First, check out the first minute or two of the original version of “Paid in Full” here:
Now check out the remix, which adds in some random snatches of spoken-word, and essentially, that haunting vocal:
Like the man says, it was “a journey into sound” especially for the time. Not only was Rakim an absolute game-changer for the art of rapping — he basically perfected the concept of “flow”; gone forever were the stiff, robotic rhymes of the early ‘80s, utterly demolished by his weaving in and out of the beat, the melodic rise and fall of his voice, the emphasis on just the right syllables, the lavish use of internal rhymes. Quantum. You could liken him to Bob Dylan in some ways, in that he redefined what was possible. (Music is in his genes; he is the nephew of early rock and R&B legend Ruth Brown.)
So you had that, but you also had this infectious drum loop, one that had been around the block but somehow didn’t feel tired then, nor even today.
It sources all the way back to 1974. It really kicks in at 3:30 above. Milli Vanilli’s producers jacked it four times, and IIRC Madonna used it too. The Soul Searchers, led by Chuck Brown, were the forefathers of Washington DC’s throbbing homegrown brand of funk now known as “go-go music,” which most famously gave the world the beat to Beyonce’s “Crazy in Love.” But that’s another story. (And so is the story of the bassline, but it’s very brief: it was played by LA session man Paul Jackson Jr. on “Don’t Look any Further,” by former Temptations singer Dennis Edwards.)
And there was that woman singing so powerfully and mournfully in what language only God knew, seemingly singing a melody from beyond the back of time itself. I’d never really questioned it’s source back in the day, and I might never have known were it not for the ease of information provided to us all by the Internet. Lost in the haze are vague memories of utterly erroneous origin stories for it, and fair enough, because unless you are a world-renowned musicologist there is almost no chance you would guess the country from which it ultimately hails.
So after the original “Paid in Full” was released, someone at Island Records had the bright idea to commission an English dance music duo called Coldcut to put together a remix, and so enter the voices of Humphrey Bogart, English actor Geoffrey Sumner, James Brown doing a countdown, and, most importantly, that sung hook which was by…

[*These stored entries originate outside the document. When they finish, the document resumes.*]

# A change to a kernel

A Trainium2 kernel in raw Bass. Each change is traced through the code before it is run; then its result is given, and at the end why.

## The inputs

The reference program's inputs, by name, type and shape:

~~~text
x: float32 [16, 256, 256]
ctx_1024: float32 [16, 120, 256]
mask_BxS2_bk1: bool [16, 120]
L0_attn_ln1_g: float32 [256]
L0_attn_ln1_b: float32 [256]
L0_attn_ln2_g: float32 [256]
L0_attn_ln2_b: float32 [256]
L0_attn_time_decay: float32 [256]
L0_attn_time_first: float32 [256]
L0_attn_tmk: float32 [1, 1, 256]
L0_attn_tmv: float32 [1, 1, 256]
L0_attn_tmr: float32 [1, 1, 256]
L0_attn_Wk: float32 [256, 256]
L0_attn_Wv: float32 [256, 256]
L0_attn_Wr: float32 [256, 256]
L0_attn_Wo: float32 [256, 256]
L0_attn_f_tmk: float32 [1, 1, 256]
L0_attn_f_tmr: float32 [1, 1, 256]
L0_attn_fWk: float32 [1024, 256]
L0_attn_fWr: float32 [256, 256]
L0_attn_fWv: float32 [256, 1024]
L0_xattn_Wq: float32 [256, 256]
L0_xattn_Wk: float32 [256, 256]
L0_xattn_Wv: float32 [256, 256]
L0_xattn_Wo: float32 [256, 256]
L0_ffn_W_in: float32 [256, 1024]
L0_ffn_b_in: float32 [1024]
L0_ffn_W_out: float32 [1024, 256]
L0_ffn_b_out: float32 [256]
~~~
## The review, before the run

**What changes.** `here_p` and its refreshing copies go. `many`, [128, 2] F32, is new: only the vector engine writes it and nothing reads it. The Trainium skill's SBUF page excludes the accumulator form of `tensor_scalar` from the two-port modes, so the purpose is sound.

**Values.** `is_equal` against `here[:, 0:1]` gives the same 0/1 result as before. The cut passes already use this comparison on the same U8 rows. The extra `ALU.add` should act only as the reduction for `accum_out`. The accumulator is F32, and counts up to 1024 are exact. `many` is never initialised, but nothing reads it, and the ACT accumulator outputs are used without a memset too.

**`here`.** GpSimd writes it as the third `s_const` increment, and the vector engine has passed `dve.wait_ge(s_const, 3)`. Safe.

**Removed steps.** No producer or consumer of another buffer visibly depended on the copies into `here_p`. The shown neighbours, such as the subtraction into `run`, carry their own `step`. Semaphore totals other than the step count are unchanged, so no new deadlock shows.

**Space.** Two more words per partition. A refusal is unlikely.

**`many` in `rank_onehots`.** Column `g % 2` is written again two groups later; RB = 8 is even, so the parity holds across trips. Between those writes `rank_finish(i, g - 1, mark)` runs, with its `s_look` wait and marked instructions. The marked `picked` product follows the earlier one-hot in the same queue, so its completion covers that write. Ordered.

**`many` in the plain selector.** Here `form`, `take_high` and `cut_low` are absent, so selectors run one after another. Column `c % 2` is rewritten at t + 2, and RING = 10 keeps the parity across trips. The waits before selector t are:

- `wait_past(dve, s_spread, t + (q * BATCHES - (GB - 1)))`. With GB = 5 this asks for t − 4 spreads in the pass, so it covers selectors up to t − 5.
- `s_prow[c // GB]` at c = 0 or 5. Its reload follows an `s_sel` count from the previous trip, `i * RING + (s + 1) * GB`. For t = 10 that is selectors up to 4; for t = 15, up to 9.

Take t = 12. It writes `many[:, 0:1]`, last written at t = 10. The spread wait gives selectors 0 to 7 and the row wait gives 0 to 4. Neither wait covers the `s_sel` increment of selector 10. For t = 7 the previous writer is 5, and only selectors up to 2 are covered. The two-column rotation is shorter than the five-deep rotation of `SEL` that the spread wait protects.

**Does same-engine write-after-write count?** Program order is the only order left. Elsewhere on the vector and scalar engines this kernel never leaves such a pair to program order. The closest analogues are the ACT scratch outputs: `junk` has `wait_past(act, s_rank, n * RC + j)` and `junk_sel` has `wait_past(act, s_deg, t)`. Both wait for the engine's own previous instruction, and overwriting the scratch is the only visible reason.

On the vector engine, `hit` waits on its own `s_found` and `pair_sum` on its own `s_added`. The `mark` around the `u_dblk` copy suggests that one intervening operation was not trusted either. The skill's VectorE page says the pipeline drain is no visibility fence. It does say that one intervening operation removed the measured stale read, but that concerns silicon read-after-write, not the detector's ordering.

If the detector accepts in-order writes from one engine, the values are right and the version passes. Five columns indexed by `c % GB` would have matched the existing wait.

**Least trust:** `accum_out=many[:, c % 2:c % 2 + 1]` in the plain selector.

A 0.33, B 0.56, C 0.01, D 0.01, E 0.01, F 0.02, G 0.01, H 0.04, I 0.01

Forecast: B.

Israeli pop/folk star Ofra Haza, singing “Im Nin’Alu,” the 400-year-old Hebrew words of Shalom ben Yosef ben Avigad Shabazi, a legendary rabbi from Haza’s parents’ native country of Yemen. Before passing away of AIDS-related pneumonia in 2000, she enjoyed a fair bit of popularity in Europe, and DJ Mark Black of Coldcut happened to notice that lowering the pitch on “Im Nin’alu” synced it up with the “Ashley’s Roachclip” beat quite nicely.
And so there we go. And now we also know what’s she’s singing about:
אם ננעלו דלתי נדיבים דלתי מרום לא ננעלו
Im nin'alu daltei n'divim daltei marom lo nin'alu
Even if the gates of the rich are closed, the gates of heaven will never be closed.
Which gibes pretty well with Z-Ro’s career and his fans — he is the poet of the streets to this day.
So: this most H-Town of anthems sources back to Washington DC, New York City, Los Angeles, London, Tel Aviv, and 17th Century Yemen. Four countries on three continents and spanning 400 years.
Globalization can be brutal; in this one instance, it was sublime.